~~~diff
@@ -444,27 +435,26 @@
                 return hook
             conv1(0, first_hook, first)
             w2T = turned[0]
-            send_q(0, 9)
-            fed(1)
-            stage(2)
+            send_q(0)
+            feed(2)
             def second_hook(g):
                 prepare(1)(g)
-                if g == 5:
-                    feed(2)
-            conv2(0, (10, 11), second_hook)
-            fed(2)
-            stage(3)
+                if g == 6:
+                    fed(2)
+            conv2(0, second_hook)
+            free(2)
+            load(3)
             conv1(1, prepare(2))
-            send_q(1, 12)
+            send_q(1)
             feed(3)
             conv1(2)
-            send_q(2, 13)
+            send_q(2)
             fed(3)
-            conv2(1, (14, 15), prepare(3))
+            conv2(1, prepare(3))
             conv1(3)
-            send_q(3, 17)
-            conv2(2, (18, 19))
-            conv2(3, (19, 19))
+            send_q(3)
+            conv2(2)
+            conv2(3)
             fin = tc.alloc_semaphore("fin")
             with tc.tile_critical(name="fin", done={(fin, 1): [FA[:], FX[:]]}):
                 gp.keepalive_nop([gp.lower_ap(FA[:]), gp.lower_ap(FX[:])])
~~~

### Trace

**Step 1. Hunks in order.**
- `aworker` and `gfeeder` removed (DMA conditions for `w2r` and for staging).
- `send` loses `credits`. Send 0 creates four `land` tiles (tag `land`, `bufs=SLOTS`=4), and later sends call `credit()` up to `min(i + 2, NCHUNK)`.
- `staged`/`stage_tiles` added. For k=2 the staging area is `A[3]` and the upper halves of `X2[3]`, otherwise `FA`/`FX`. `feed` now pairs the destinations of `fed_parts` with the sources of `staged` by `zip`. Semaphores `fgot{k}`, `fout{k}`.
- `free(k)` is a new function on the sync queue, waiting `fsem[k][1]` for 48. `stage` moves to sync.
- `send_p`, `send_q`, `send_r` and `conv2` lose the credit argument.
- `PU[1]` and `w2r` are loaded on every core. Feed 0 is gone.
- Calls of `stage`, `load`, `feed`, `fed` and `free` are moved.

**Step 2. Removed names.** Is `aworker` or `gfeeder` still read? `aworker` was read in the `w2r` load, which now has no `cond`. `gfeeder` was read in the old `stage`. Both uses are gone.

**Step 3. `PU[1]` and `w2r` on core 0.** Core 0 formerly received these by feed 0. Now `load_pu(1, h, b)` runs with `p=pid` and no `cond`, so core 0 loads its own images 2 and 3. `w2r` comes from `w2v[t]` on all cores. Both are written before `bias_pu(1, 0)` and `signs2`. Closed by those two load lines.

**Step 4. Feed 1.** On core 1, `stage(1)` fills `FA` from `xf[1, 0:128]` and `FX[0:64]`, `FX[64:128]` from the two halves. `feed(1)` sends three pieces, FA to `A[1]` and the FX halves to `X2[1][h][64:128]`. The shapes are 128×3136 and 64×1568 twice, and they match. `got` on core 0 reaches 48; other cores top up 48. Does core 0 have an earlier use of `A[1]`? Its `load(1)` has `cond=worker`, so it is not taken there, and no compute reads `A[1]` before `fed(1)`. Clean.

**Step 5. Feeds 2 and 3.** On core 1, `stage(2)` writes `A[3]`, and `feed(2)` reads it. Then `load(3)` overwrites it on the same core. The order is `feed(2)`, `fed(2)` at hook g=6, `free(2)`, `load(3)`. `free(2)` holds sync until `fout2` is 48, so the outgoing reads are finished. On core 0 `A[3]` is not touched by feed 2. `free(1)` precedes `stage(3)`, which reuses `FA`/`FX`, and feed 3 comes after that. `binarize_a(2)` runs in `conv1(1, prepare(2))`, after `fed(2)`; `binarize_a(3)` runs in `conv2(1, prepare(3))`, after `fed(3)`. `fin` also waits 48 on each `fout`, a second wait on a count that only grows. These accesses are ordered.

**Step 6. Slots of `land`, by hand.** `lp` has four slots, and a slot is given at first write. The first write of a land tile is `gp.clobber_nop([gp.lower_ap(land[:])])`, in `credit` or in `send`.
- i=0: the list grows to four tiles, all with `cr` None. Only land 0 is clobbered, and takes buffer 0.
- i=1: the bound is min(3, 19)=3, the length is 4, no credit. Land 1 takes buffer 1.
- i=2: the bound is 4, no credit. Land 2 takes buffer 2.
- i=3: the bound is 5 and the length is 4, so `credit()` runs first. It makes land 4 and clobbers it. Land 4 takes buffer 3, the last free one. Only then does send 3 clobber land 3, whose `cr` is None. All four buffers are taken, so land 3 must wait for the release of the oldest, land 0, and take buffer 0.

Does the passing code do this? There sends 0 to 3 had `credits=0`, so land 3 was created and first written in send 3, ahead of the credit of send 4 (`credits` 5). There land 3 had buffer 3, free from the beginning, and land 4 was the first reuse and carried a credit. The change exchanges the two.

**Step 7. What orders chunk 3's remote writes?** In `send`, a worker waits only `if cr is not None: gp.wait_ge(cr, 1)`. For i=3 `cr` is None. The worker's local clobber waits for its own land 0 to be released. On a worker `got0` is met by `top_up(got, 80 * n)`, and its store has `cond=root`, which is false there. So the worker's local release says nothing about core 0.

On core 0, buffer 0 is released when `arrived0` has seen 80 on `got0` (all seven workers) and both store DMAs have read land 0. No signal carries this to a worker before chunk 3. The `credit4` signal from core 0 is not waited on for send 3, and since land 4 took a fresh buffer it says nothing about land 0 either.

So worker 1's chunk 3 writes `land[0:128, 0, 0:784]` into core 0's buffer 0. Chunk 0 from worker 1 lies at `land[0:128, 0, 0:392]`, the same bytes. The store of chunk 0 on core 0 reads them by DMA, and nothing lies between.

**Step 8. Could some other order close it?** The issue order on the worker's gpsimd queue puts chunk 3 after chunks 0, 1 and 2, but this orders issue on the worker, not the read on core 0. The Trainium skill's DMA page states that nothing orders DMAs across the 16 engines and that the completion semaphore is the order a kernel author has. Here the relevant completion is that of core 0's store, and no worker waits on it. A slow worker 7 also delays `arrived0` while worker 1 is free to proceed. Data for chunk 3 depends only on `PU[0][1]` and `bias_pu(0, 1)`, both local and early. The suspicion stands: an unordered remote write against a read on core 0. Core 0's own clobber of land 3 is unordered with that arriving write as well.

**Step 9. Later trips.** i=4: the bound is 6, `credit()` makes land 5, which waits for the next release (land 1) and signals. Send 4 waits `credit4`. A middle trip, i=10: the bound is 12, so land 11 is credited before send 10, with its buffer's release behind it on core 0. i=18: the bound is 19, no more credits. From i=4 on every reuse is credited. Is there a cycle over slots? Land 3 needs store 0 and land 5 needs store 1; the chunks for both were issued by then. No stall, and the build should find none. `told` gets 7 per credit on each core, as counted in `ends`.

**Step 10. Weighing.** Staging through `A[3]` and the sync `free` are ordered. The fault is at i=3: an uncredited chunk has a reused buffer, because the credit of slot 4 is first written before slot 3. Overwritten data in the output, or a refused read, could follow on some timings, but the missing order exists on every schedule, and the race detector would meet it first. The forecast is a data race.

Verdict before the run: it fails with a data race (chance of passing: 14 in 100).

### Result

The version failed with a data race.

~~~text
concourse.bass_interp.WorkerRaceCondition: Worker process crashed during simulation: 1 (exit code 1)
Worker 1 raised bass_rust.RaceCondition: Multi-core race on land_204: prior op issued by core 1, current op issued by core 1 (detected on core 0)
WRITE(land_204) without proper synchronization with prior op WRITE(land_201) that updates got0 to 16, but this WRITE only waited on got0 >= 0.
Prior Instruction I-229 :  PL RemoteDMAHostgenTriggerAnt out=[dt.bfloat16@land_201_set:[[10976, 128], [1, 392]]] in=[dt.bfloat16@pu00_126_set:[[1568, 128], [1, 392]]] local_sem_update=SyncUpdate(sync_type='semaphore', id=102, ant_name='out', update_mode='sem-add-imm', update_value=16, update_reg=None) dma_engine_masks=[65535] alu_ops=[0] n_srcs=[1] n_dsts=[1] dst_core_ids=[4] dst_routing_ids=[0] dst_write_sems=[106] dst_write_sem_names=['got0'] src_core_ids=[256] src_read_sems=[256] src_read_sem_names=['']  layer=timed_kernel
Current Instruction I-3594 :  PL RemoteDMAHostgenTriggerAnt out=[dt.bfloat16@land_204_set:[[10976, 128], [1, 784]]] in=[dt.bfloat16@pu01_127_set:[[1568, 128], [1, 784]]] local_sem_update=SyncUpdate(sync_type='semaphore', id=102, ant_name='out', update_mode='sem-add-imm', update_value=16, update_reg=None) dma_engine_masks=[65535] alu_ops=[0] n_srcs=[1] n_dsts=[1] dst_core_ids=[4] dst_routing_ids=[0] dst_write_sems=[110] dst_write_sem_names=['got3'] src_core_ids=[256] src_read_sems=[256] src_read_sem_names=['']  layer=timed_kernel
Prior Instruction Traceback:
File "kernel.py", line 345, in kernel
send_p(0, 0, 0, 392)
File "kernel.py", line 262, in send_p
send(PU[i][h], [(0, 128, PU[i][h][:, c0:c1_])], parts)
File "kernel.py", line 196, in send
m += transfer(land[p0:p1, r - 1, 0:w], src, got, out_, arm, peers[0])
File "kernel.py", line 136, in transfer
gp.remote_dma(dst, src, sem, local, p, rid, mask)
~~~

Your instructions: Out of the material above, output word for word the line with "- i=2: the bound", the line with "- i=3: the bound", and all lines between them, with nothing else.

Finished task:
- i=2: the bound is 4, no credit. Land 2 takes buffer 2.
- i=3: the bound is 5 and the length is 4, so `credit()` runs first. It makes land 4 and clobbers it. Land 4 takes buffer 3, the last free one. Only then does send 3 clobber land 3, whose `cr` is None. All four buffers are taken, so land 3 must wait for the release of the oldest, land 0, and take buffer 0.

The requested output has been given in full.